Il 5 aprile 2013 inizia il conto alla rovescia per gli Obiettivi di Sviluppo del Millennio: mancano solo 1000 giorni fino alla scadenza del 2015. E dopo? La comunità internazionale si sta già adoperando per dare una risposta a questo interrogativo. Il processo di ricerca di una soluzione da attuarsi nel periodo successivo al 2015 vede impegnato anche Michael Gerber, l’incaricato speciale della DSC per lo sviluppo sostenibile dopo il 2015, cui è affidato il compito di elaborare la posizione della Svizzera e rappresentarla nelle istituzioni internazionali. Gli chiediamo quali obiettivi si sono poste la Svizzera e la comunità internazionale.

«Sono onorato di poter rappresentare la Svizzera in questo importante processo per la definizione di un quadro completo di obiettivi», spiega Michael Gerber, che nell’ottobre 2012 è stato nominato incaricato speciale con rango di ambasciatore dal Consiglio federale per l’elaborazione di una posizione svizzera e la rappresentanza nelle istituzioni internazionali. Gerber conserverà il titolo fino alla conclusione del processo internazionale, probabilmente nel 2015. Fino ad allora, lo attendono ancora numerosi viaggi a conferenze e consultazioni internazionali nelle quali saranno decise le modalità di passaggio dagli Obiettivi di Sviluppo del Millennio (OSM) agli Obiettivi per lo Sviluppo Sostenibile (OSS).

Nuovo quadro di riferimento: una priorità per la Svizzera
«L’agenda per lo sviluppo post-OSM e la definizione di OSS rimarrà a lungo al centro della cooperazione internazionale nel periodo successivo al 2015», afferma Gerber. «La creazione di un nuovo quadro di riferimento globale avrà carattere universale e quindi vincolerà anche la Svizzera al conseguimento di obiettivi per lo sviluppo sostenibile.»
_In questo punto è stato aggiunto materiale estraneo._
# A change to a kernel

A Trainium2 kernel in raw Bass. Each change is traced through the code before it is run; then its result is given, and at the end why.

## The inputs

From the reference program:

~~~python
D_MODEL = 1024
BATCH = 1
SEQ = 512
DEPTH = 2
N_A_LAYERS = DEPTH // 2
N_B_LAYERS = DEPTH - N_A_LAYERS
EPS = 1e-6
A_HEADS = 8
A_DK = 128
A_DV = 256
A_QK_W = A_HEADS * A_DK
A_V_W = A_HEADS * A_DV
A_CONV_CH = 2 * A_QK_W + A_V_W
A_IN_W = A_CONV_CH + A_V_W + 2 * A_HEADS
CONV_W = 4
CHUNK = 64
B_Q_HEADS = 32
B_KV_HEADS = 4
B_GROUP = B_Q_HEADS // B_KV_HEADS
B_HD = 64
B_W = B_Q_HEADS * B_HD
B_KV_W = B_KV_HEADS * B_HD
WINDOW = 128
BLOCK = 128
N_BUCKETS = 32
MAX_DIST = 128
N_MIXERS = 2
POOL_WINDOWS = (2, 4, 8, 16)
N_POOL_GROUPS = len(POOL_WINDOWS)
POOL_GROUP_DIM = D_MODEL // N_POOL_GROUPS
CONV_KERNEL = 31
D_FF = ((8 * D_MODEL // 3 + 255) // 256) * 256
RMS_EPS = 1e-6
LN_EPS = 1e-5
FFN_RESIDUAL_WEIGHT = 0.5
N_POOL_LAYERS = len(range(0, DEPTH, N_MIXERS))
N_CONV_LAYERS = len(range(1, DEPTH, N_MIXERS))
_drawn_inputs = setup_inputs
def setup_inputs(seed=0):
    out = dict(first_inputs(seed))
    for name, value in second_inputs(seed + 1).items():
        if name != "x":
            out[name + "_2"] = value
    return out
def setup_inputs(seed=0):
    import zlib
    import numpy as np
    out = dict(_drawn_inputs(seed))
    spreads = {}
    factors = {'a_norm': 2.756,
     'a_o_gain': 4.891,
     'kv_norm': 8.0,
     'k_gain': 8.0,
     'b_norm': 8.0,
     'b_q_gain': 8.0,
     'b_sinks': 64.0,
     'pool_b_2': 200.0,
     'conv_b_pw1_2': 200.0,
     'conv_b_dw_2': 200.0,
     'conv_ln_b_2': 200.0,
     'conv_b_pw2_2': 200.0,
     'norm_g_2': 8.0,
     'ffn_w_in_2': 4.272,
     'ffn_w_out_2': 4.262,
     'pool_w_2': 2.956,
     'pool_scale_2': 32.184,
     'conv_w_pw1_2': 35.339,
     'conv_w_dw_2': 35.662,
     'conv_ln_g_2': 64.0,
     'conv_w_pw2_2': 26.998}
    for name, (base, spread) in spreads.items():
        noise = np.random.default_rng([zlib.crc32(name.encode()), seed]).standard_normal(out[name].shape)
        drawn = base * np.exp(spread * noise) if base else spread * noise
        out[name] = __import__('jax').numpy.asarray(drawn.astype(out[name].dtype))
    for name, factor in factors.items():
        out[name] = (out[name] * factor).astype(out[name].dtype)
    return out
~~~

Per la Svizzera, la ricerca di soluzioni post-OSM rappresenta un tema importante. Sia a livello internazionale che nazionale è presente «un consenso sorprendentemente ampio circa la necessità di un quadro di riferimento prioritario e vincolante per lo sviluppo sostenibile che ci consenta di affrontare insieme le sfide globali», continua Gerber.

Nato nel 1971, Michael Gerber ha studiato filosofia politica, storia ed etnologia all’Università di Berna. Entrato nella DSC nel 2002, ha conseguito la certificazione post-diploma per i Paesi in via di sviluppo (NADEL) presso il Politecnico federale di Zurigo parallelamente all’attività professionale. Prima della nomina a incaricato speciale era stato direttore della sezione Analisi e politica della DSC.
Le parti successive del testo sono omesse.